Directions:
State the number of lines in these records holding "ScalarE". Say nothing more.

────────────────

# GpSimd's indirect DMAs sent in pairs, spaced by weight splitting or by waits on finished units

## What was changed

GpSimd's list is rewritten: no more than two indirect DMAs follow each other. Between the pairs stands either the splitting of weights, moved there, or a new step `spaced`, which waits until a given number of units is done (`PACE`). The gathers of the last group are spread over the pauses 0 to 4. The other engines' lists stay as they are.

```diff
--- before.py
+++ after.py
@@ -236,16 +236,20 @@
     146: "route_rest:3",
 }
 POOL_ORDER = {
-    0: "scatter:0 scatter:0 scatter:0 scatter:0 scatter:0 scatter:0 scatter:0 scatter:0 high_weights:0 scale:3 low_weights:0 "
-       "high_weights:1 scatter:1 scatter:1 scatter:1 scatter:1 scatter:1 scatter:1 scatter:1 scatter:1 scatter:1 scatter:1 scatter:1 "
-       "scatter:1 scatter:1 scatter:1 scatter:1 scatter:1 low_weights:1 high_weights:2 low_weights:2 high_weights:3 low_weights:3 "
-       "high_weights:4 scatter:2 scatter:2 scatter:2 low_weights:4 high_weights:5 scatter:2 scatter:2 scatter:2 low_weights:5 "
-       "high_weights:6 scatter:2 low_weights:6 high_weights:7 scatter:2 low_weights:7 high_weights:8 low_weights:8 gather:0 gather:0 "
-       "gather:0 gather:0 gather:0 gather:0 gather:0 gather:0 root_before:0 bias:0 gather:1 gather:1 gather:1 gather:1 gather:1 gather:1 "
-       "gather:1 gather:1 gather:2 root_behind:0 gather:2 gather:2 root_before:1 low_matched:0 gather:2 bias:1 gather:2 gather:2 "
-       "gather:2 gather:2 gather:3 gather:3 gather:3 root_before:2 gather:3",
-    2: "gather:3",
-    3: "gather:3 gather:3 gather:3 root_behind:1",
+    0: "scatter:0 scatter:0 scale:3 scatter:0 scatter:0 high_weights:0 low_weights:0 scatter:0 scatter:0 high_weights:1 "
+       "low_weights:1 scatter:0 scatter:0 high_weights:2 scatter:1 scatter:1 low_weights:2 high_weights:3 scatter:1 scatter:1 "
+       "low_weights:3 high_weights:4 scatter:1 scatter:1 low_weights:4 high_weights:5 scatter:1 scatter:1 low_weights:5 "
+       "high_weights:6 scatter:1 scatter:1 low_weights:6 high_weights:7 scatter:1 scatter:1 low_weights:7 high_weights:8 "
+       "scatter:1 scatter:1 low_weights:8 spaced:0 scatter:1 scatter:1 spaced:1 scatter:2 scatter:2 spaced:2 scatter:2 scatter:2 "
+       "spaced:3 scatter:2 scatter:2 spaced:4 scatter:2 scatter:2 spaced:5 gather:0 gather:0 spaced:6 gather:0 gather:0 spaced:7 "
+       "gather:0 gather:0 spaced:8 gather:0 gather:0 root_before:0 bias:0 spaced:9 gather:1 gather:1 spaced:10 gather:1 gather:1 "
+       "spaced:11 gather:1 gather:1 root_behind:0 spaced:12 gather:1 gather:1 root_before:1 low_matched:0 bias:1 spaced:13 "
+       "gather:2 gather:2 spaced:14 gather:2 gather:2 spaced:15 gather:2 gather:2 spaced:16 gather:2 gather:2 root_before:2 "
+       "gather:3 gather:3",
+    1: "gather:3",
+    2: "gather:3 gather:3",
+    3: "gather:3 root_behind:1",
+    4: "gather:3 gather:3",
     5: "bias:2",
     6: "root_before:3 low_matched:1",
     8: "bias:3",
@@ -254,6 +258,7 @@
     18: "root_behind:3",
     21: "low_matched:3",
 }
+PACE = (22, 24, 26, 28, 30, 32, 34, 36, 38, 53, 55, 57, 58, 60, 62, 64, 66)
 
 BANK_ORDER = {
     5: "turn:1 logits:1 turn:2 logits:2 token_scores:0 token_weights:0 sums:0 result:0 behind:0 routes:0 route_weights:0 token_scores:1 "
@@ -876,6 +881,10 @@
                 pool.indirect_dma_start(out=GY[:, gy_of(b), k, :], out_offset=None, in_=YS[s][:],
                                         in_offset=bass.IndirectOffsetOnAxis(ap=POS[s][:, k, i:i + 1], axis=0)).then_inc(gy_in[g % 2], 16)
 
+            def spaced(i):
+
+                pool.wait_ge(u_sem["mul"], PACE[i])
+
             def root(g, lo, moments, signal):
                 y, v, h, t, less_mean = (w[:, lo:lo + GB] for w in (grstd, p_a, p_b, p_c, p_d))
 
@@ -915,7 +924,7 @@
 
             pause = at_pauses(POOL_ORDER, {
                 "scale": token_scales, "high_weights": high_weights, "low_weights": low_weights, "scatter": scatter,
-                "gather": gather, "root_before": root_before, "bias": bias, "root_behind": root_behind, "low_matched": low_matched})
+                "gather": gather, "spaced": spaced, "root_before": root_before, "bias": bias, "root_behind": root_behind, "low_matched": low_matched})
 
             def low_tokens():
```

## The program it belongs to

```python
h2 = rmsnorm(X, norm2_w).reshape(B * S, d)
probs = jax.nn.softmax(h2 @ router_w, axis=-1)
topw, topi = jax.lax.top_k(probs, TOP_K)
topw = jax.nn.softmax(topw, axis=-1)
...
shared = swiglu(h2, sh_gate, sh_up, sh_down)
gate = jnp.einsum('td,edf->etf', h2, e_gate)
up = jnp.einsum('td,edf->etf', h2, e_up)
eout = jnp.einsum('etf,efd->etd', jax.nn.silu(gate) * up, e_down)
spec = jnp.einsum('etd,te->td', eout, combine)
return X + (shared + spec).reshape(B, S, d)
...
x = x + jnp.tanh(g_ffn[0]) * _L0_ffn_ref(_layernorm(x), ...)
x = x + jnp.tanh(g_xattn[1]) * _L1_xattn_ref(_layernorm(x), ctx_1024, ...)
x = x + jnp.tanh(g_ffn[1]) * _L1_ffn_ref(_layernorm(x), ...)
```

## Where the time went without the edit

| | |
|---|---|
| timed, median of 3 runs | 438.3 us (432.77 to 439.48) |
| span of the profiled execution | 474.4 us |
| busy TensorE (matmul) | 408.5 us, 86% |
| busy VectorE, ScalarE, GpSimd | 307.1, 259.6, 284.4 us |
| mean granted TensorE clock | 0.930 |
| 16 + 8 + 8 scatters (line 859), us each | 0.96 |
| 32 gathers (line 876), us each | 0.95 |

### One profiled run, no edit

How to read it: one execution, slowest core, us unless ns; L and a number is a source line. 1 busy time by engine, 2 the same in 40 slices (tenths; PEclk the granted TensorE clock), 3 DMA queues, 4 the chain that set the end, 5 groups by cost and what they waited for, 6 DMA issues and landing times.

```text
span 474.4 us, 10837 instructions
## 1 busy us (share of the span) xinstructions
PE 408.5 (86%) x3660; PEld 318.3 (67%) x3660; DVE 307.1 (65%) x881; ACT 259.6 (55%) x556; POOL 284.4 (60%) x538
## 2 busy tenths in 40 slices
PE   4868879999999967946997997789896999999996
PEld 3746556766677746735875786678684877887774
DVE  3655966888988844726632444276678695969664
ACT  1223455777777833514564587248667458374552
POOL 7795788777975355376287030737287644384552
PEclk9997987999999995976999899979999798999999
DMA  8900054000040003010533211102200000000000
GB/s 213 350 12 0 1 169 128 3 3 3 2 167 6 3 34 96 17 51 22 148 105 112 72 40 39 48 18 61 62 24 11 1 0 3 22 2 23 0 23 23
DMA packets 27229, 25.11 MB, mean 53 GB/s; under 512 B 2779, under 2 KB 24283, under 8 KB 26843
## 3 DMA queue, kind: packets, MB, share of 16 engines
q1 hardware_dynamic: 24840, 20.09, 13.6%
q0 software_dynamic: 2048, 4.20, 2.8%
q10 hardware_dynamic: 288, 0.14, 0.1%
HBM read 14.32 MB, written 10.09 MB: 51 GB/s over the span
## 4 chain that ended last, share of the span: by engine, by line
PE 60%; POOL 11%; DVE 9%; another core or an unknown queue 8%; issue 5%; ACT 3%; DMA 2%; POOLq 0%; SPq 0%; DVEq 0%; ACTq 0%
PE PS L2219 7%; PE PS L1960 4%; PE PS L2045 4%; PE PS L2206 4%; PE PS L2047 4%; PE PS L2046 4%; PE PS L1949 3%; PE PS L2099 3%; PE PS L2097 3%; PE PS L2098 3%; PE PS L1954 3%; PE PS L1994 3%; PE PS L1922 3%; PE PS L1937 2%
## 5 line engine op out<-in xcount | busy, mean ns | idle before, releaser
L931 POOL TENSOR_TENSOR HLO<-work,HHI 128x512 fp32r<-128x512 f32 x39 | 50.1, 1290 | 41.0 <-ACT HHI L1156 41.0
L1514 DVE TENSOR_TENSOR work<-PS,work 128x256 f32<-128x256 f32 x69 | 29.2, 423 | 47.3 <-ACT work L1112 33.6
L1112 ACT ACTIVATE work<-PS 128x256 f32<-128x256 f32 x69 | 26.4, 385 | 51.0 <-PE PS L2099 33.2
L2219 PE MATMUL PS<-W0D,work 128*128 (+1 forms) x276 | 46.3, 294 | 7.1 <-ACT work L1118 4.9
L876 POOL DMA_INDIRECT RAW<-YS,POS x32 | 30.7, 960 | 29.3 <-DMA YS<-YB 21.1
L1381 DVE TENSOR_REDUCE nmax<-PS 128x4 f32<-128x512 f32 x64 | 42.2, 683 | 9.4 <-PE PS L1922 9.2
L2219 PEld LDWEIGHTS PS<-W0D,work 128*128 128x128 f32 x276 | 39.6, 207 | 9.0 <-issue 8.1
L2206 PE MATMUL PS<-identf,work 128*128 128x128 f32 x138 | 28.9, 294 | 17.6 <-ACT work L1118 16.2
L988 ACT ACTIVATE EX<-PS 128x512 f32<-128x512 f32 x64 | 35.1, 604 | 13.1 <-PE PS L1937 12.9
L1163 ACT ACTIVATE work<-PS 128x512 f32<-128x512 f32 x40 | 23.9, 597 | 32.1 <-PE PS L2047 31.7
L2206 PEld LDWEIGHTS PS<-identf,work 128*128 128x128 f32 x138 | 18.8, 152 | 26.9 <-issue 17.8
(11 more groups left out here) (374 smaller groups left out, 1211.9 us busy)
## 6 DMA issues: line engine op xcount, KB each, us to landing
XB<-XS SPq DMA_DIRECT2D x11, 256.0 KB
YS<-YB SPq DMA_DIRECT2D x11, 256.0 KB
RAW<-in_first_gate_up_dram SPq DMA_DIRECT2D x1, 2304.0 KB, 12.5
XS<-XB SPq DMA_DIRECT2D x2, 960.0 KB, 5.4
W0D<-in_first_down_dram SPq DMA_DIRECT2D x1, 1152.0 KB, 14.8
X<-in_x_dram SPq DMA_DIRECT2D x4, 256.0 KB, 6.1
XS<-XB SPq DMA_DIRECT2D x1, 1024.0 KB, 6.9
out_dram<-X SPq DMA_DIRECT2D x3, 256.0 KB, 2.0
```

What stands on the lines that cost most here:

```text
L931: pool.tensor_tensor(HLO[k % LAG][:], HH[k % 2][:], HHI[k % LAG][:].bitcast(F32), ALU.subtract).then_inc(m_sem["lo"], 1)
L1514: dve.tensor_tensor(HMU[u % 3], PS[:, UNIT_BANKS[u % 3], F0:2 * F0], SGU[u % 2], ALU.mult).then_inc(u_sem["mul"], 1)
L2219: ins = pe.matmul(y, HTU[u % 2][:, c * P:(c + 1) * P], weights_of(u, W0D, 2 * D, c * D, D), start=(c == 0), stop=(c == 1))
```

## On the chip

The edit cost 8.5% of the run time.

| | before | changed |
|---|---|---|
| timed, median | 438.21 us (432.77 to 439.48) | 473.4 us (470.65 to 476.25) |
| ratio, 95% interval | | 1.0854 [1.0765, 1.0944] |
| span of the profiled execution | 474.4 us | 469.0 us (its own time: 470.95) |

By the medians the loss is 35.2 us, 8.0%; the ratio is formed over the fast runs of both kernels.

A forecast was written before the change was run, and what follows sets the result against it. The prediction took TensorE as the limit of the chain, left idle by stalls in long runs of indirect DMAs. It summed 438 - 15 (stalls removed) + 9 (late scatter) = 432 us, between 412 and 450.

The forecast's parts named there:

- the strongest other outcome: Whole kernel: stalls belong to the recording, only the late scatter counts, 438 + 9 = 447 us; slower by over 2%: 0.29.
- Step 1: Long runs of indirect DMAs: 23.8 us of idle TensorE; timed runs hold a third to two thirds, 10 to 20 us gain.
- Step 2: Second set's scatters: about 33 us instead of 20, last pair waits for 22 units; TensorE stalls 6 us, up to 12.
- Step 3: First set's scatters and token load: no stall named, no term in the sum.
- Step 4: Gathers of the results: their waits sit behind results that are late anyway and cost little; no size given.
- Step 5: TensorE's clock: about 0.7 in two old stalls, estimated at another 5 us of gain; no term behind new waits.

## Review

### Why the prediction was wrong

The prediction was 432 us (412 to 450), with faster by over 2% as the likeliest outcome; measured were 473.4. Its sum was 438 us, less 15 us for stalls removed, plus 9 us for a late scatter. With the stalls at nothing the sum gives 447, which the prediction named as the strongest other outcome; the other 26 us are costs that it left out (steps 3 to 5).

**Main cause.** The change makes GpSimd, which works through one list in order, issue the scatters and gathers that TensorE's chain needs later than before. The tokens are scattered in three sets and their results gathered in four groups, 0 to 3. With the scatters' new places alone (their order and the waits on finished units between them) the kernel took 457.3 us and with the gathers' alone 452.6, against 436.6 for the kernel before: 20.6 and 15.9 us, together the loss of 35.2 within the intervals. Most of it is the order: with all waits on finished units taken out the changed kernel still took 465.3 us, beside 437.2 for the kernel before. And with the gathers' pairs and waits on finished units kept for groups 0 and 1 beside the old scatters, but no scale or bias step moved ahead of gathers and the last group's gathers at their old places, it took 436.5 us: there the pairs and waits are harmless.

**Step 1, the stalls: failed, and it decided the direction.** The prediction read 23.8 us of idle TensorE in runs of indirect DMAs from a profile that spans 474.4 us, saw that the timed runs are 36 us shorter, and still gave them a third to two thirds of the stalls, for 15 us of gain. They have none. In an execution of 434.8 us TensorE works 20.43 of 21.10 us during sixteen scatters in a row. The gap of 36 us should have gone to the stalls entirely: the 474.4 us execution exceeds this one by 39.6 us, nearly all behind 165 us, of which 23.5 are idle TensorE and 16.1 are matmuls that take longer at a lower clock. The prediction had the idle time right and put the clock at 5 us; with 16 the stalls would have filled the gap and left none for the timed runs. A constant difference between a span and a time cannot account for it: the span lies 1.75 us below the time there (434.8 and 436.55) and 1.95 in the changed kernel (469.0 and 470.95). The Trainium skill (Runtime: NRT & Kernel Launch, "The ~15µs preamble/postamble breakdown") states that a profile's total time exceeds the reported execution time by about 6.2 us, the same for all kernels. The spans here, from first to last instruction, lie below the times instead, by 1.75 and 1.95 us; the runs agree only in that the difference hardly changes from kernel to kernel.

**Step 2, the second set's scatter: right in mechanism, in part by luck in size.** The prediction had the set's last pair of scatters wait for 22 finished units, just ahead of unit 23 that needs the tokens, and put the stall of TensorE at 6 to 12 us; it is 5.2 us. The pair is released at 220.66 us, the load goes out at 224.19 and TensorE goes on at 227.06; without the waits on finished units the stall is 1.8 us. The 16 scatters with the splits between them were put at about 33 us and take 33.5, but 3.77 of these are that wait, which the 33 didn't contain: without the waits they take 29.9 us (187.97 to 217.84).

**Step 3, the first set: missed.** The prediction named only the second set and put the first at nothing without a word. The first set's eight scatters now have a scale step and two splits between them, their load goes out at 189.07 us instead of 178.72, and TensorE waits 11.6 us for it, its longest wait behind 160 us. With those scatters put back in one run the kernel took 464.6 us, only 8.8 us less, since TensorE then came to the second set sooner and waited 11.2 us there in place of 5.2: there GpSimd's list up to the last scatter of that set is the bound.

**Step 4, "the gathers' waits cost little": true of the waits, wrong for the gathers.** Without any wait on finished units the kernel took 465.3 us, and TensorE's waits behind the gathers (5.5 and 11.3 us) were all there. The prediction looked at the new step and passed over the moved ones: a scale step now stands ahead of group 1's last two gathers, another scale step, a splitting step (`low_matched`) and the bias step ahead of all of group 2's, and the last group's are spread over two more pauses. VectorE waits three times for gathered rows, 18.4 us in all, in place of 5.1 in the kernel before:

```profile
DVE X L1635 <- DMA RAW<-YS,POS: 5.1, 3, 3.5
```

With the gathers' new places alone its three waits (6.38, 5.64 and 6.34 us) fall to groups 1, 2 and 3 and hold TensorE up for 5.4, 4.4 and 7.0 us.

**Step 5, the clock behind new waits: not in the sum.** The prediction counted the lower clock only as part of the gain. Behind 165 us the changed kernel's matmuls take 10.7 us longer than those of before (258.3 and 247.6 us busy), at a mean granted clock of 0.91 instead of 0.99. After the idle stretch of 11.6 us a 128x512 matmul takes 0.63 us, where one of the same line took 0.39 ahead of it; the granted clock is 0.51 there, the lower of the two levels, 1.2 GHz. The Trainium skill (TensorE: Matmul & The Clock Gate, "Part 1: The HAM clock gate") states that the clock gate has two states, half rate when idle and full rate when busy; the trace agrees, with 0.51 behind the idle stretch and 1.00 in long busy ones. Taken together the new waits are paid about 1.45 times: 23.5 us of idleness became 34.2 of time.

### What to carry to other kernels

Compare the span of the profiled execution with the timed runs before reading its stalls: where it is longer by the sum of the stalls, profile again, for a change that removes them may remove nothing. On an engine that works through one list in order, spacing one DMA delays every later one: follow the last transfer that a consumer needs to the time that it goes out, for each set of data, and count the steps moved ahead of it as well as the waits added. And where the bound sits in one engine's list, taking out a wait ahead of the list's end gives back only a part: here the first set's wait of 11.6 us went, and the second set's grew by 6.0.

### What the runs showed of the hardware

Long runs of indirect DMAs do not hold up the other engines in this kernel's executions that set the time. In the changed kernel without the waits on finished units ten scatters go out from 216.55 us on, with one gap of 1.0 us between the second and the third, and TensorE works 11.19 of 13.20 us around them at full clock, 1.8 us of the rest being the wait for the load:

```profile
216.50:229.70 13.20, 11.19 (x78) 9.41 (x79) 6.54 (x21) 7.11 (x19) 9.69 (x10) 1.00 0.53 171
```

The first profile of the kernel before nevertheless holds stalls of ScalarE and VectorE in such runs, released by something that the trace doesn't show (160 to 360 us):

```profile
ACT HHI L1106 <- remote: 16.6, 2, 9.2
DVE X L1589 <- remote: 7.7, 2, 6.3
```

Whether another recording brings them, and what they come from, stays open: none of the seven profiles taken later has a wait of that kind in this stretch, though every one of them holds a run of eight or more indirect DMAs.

────────────────

Answer to this problem:
2